== Available data
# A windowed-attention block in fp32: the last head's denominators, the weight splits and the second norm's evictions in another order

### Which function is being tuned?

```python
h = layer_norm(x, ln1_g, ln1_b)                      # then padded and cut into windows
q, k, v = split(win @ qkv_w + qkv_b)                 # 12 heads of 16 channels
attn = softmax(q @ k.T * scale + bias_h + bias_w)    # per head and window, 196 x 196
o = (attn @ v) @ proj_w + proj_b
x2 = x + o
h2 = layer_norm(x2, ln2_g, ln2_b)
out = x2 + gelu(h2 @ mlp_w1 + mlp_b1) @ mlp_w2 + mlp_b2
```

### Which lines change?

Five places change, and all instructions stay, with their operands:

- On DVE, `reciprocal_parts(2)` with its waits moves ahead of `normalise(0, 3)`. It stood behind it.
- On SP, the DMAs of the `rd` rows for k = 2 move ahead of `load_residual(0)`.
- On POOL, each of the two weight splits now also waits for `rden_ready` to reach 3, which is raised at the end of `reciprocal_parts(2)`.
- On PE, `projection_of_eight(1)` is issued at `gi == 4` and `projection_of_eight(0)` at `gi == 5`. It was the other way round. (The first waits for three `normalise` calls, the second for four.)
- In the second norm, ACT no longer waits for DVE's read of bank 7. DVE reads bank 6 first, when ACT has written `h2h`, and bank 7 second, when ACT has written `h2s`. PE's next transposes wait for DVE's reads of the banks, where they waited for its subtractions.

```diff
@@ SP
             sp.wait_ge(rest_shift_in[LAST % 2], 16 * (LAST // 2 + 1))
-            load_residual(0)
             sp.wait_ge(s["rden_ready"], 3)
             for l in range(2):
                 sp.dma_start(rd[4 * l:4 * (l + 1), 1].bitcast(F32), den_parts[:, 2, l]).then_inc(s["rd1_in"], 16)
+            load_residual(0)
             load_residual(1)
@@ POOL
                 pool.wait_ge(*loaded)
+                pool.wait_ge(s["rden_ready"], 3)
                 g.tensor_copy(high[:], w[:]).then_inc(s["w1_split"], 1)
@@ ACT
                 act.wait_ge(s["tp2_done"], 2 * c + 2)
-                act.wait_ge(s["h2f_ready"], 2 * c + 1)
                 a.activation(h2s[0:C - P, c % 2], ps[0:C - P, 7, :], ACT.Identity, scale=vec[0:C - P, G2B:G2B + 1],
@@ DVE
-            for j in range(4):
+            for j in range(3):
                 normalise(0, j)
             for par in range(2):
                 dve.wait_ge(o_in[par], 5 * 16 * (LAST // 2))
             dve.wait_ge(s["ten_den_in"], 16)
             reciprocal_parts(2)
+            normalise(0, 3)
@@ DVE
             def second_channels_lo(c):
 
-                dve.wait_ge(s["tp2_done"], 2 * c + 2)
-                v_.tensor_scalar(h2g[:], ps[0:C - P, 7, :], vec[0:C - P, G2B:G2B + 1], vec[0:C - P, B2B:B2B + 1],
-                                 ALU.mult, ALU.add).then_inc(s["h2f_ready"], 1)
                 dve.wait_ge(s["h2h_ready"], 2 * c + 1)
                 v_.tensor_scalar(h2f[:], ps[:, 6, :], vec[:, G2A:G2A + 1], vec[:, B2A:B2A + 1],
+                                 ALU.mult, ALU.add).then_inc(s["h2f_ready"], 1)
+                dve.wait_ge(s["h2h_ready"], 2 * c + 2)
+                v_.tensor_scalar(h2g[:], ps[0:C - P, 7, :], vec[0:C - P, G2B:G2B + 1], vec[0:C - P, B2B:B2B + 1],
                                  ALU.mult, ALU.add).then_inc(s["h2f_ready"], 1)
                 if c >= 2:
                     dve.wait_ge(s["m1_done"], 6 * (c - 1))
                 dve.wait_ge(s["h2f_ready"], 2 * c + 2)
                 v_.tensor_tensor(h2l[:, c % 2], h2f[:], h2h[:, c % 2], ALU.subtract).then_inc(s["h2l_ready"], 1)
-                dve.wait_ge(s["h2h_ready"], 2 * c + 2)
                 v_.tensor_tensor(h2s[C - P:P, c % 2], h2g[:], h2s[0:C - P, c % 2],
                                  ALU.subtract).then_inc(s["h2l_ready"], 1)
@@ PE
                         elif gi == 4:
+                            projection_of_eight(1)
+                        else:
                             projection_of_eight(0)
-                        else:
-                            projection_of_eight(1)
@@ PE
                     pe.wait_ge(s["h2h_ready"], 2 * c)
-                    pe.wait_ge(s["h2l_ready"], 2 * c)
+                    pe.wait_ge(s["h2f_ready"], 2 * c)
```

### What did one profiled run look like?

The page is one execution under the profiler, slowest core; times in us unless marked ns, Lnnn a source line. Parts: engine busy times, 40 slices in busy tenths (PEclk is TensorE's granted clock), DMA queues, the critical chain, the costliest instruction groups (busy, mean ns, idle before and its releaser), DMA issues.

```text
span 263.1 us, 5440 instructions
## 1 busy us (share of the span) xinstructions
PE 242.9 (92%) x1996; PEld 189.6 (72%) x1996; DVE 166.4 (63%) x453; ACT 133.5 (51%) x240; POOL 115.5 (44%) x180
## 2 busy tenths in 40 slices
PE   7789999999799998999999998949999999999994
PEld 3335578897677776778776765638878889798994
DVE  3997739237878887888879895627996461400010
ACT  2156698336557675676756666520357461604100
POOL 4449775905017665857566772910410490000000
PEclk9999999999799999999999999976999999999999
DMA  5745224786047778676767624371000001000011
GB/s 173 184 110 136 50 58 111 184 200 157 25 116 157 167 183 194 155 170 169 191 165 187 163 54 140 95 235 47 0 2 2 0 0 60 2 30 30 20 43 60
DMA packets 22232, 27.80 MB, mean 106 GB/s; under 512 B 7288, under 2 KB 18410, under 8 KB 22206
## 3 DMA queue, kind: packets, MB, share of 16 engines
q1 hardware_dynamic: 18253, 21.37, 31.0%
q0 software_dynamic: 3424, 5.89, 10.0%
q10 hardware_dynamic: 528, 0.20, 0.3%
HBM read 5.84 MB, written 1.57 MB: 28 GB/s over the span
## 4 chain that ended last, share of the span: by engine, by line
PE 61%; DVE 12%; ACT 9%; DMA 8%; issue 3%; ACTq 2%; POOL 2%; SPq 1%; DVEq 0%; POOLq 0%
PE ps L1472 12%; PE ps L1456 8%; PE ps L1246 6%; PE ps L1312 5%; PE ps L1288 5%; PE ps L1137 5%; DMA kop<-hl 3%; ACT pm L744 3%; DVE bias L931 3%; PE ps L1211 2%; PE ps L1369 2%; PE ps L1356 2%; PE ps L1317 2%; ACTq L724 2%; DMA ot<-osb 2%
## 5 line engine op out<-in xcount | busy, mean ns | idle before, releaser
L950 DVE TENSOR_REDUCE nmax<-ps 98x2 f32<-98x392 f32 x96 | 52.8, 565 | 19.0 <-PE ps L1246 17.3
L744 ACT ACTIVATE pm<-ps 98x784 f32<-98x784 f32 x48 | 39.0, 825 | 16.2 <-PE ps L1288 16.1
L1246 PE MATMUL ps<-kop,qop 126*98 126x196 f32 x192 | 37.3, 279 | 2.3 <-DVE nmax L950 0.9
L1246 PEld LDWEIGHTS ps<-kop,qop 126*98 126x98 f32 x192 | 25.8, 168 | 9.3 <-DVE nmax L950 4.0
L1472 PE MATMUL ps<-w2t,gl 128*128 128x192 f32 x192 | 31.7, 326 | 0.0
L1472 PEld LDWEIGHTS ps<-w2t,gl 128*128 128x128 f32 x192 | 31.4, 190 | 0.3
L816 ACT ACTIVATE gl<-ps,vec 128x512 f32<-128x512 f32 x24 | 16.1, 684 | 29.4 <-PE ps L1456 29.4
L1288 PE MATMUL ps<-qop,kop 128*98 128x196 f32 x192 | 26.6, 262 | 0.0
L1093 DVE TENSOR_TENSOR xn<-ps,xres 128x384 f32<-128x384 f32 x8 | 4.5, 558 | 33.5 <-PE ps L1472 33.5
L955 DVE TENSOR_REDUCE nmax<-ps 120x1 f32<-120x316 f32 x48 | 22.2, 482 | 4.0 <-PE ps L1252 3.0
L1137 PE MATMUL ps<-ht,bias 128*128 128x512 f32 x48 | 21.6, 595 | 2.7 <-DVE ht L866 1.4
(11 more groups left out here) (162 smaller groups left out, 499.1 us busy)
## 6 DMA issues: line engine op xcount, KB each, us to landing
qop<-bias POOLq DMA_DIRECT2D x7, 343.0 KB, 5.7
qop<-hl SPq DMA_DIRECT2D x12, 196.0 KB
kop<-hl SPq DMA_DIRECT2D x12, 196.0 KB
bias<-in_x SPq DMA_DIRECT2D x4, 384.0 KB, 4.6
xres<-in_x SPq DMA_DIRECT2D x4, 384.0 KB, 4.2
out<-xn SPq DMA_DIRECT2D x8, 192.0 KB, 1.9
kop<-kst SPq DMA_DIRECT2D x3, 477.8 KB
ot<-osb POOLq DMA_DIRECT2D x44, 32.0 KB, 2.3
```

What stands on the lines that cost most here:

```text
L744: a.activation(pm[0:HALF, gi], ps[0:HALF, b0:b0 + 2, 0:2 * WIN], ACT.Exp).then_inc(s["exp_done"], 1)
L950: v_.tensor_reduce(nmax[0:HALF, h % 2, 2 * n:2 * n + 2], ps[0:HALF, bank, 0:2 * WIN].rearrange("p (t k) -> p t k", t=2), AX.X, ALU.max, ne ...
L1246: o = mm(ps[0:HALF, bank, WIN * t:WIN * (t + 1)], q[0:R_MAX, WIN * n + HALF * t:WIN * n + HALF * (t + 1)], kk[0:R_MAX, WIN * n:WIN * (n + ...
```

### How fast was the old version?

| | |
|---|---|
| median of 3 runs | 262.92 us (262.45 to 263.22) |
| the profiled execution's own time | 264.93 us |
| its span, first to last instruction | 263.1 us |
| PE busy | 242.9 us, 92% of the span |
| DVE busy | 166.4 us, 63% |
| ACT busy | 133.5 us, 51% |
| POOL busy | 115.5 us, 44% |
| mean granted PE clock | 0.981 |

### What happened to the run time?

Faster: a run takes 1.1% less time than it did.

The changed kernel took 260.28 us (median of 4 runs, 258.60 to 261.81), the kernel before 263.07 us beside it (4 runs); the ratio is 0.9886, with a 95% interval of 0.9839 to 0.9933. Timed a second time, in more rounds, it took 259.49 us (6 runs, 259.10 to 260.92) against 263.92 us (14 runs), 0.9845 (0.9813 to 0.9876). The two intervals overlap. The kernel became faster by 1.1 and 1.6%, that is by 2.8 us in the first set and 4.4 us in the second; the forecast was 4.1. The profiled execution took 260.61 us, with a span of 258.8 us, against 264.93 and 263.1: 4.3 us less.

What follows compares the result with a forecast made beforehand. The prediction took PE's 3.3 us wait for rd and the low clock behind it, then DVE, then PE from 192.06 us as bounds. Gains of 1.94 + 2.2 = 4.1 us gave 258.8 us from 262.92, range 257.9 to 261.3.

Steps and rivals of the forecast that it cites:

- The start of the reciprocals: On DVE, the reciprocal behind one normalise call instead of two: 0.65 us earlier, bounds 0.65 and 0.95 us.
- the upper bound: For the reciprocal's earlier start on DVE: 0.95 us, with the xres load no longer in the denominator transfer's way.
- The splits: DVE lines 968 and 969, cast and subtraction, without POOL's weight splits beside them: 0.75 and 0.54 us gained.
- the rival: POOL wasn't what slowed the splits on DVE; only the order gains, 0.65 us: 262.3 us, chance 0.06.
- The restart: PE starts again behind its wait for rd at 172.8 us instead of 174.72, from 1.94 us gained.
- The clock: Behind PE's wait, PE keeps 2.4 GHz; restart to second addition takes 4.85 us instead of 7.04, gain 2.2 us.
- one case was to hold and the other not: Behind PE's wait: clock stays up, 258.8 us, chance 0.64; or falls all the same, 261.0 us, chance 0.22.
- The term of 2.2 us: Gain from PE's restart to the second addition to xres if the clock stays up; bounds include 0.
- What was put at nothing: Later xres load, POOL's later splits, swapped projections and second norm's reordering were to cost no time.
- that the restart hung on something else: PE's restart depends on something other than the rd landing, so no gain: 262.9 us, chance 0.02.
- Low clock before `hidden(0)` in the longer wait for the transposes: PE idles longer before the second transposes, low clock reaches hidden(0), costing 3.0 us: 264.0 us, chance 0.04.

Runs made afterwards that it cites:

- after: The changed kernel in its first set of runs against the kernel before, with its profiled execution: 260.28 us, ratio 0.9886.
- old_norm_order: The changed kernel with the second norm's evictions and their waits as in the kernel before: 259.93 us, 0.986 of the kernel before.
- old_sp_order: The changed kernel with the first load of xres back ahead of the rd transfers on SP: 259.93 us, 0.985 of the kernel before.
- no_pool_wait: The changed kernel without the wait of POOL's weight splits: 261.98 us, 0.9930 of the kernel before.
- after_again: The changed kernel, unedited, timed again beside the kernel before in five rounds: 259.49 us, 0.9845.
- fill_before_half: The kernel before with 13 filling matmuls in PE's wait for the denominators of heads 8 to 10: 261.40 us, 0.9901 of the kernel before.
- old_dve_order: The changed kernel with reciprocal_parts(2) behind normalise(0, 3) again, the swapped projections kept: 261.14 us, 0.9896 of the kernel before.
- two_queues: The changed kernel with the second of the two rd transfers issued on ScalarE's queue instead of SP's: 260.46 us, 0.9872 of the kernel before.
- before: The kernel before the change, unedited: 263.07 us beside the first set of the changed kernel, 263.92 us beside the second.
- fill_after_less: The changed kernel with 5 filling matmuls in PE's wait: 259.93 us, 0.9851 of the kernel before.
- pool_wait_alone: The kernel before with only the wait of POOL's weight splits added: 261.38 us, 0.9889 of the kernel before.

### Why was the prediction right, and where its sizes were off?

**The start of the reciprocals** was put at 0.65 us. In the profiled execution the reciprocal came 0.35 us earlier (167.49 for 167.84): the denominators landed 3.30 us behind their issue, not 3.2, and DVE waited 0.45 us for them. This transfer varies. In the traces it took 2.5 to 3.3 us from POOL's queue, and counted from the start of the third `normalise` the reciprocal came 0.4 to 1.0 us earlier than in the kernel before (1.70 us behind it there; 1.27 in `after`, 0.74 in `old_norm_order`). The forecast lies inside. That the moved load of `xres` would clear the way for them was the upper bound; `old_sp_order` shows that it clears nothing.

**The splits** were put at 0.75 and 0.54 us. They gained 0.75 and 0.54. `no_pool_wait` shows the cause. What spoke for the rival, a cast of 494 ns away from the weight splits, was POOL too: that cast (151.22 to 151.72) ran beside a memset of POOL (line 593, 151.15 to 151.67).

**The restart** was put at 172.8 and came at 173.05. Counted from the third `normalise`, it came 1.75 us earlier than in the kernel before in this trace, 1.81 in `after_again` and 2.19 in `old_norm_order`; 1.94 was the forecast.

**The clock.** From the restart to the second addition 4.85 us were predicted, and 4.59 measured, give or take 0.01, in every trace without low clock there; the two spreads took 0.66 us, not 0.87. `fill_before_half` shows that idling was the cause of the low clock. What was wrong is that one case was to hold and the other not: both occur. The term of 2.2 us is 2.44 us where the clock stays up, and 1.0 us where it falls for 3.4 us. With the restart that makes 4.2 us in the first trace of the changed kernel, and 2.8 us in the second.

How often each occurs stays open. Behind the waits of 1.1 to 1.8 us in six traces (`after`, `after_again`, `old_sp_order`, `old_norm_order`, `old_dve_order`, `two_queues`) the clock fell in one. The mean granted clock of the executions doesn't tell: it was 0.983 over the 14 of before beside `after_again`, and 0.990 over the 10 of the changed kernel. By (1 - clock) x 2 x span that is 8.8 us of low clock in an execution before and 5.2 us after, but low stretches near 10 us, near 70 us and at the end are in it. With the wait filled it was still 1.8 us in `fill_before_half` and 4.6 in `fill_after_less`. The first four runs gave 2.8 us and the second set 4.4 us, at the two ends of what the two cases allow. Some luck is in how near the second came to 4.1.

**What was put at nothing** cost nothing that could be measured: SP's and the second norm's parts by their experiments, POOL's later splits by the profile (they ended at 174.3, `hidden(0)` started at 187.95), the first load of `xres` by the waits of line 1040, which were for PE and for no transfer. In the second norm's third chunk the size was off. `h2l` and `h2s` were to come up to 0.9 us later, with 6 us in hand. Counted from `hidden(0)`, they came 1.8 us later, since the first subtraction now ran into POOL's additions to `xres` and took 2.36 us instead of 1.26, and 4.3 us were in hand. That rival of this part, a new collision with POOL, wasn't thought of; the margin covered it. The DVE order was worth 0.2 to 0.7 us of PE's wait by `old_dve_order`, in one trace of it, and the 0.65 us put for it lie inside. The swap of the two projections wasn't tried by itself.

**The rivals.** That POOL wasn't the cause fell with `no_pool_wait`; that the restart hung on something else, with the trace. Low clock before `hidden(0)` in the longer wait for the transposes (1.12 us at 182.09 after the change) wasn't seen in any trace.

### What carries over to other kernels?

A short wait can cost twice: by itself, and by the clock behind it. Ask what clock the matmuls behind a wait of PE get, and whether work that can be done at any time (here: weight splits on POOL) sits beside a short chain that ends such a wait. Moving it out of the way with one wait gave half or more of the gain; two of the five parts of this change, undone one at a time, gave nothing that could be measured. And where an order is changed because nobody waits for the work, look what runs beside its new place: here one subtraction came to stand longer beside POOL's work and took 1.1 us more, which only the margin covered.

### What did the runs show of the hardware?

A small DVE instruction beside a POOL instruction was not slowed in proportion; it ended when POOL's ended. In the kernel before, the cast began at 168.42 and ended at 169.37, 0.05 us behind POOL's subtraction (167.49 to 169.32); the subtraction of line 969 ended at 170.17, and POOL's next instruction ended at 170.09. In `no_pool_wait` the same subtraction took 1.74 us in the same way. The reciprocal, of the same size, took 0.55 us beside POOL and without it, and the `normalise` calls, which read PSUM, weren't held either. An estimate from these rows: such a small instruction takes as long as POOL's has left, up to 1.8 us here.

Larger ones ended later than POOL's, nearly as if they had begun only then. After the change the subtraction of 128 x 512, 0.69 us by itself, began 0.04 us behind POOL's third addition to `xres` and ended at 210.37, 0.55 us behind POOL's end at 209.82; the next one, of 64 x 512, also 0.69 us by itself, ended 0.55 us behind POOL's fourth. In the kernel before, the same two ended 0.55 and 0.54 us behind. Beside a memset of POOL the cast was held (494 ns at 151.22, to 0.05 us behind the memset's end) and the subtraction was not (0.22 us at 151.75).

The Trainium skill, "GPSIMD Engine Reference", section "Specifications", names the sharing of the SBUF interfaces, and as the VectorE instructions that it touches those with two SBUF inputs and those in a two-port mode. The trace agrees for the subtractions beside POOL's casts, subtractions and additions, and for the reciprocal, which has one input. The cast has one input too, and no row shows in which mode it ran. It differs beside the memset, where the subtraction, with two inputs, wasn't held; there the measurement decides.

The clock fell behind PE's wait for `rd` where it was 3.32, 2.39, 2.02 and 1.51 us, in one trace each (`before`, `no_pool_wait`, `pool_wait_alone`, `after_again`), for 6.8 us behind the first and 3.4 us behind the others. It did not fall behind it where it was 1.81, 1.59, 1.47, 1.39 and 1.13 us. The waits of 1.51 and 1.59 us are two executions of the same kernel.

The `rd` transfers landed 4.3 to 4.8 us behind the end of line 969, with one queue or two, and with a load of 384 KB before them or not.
====
▶ **Required action**
Look over the material above and report each line holding "attn".

▶ **Output below**
attn = softmax(q @ k.T * scale + bias_h + bias_w)    # per head and window, 196 x 196
o = (attn @ v) @ proj_w + proj_b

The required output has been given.